**HOW TO COMPLETE THIS TASK:** Find the line in the entries below that contains "3929 to 5110.". Repeat it exactly, and every line after it through the line that contains "and keeps only".

**THE DATA:**
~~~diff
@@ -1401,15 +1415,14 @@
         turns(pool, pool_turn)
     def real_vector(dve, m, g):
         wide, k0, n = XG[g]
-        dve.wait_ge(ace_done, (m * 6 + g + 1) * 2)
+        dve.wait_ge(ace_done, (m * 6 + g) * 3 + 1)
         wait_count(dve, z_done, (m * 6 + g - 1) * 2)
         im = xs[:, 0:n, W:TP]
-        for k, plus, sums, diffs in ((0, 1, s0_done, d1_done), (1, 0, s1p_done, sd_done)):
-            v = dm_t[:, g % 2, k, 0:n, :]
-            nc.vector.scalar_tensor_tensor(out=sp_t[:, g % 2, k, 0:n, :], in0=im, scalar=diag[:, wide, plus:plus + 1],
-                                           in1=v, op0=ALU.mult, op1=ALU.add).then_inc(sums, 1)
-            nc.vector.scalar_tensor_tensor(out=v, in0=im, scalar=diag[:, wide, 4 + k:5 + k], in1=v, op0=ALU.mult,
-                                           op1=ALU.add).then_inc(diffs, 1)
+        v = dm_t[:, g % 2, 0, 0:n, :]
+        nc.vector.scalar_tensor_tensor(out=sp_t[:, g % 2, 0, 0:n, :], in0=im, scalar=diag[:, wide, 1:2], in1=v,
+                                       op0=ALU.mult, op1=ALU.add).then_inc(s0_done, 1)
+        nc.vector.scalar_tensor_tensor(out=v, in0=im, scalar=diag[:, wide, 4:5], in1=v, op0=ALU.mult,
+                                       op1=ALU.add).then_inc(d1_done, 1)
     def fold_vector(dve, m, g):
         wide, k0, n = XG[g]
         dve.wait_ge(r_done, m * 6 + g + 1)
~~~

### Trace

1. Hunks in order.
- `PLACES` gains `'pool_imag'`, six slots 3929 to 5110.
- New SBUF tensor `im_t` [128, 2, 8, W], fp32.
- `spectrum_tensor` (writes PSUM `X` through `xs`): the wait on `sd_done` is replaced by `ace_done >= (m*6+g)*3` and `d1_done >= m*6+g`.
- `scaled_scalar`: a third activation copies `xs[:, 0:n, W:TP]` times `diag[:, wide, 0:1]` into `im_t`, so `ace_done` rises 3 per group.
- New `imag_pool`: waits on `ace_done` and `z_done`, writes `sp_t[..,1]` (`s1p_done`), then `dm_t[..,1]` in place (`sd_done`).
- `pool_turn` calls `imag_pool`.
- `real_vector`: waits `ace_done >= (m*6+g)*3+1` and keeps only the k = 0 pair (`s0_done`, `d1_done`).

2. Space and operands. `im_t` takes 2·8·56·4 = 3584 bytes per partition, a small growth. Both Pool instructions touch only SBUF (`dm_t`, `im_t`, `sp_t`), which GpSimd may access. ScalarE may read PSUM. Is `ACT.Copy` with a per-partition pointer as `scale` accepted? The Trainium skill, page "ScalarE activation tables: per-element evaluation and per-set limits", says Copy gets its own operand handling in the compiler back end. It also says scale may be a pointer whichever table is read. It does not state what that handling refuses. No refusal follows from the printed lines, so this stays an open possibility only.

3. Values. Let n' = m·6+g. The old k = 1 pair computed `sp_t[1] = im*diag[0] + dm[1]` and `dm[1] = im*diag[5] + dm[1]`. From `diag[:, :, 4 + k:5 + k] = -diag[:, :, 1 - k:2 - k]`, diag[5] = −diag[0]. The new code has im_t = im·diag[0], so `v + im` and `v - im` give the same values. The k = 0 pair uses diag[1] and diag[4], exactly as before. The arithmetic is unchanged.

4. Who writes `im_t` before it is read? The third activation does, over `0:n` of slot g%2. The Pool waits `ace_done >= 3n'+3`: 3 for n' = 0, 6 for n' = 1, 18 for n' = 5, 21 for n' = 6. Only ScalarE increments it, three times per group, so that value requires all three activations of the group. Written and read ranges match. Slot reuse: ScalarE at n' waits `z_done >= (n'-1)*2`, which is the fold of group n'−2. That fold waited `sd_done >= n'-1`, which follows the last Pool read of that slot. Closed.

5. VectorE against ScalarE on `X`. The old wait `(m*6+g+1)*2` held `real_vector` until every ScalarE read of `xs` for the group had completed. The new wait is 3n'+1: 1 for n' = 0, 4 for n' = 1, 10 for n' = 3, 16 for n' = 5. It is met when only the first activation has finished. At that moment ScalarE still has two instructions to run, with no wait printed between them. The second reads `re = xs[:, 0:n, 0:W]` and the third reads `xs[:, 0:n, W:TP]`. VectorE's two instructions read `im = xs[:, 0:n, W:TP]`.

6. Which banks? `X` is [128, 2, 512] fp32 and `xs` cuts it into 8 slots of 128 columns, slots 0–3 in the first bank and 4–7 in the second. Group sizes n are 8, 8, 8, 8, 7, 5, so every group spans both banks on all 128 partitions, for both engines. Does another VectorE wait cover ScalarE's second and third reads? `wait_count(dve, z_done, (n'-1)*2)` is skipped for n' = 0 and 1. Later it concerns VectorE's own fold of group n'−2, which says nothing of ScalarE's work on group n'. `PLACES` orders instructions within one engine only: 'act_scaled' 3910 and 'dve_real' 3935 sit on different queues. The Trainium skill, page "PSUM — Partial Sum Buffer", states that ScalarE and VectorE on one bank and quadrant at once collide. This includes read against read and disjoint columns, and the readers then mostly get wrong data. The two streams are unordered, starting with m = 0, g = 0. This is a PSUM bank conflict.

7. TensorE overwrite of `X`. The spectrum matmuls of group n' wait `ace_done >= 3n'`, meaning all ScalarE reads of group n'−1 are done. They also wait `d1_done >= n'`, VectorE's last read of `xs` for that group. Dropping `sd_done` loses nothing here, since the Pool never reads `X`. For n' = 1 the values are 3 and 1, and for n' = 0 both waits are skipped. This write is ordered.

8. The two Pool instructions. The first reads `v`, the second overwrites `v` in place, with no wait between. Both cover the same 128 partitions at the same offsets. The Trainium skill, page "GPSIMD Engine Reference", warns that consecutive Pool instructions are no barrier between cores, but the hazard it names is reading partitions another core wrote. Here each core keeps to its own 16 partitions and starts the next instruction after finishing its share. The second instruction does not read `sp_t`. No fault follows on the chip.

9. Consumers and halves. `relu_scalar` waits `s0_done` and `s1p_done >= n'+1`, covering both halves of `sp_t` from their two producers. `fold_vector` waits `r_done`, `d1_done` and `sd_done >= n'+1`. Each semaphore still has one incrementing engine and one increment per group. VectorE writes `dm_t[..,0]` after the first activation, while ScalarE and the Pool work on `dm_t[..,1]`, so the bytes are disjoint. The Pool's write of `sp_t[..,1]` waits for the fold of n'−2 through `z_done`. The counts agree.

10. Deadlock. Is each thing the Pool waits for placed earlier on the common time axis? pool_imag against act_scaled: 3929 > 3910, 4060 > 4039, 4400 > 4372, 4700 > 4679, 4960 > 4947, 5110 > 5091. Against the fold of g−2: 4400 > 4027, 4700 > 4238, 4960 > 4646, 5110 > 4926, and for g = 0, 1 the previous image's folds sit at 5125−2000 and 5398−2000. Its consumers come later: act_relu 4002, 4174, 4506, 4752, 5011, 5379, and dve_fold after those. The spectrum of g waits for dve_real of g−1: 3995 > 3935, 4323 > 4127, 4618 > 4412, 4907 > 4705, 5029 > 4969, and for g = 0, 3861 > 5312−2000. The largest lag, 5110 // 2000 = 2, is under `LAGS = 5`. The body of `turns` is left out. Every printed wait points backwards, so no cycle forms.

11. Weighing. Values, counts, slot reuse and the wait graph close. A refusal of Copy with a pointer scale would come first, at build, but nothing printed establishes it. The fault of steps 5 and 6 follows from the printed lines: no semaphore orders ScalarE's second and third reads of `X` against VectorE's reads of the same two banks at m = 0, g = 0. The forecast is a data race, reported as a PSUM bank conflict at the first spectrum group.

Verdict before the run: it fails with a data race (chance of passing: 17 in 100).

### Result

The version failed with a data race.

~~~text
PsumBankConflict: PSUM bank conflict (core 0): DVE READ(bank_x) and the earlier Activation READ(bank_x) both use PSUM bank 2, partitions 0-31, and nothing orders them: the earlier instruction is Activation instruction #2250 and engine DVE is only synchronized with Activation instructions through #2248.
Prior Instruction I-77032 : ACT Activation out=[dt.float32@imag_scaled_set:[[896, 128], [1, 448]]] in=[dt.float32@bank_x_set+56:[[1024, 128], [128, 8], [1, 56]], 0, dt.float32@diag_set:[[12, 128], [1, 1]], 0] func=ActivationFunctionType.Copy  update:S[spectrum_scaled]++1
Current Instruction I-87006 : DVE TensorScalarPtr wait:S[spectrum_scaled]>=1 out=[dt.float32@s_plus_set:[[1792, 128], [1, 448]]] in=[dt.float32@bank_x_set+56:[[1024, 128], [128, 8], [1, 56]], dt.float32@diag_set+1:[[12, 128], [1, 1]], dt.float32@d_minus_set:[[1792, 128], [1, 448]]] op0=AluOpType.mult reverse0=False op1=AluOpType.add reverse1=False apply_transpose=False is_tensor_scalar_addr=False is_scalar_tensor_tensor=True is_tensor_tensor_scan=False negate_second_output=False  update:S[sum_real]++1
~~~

**ANSWER TO THIS PROBLEM:**
- `PLACES` gains `'pool_imag'`, six slots 3929 to 5110.
- New SBUF tensor `im_t` [128, 2, 8, W], fp32.
- `spectrum_tensor` (writes PSUM `X` through `xs`): the wait on `sd_done` is replaced by `ace_done >= (m*6+g)*3` and `d1_done >= m*6+g`.
- `scaled_scalar`: a third activation copies `xs[:, 0:n, W:TP]` times `diag[:, wide, 0:1]` into `im_t`, so `ace_done` rises 3 per group.
- New `imag_pool`: waits on `ace_done` and `z_done`, writes `sp_t[..,1]` (`s1p_done`), then `dm_t[..,1]` in place (`sd_done`).
- `pool_turn` calls `imag_pool`.
- `real_vector`: waits `ace_done >= (m*6+g)*3+1` and keeps only the k = 0 pair (`s0_done`, `d1_done`).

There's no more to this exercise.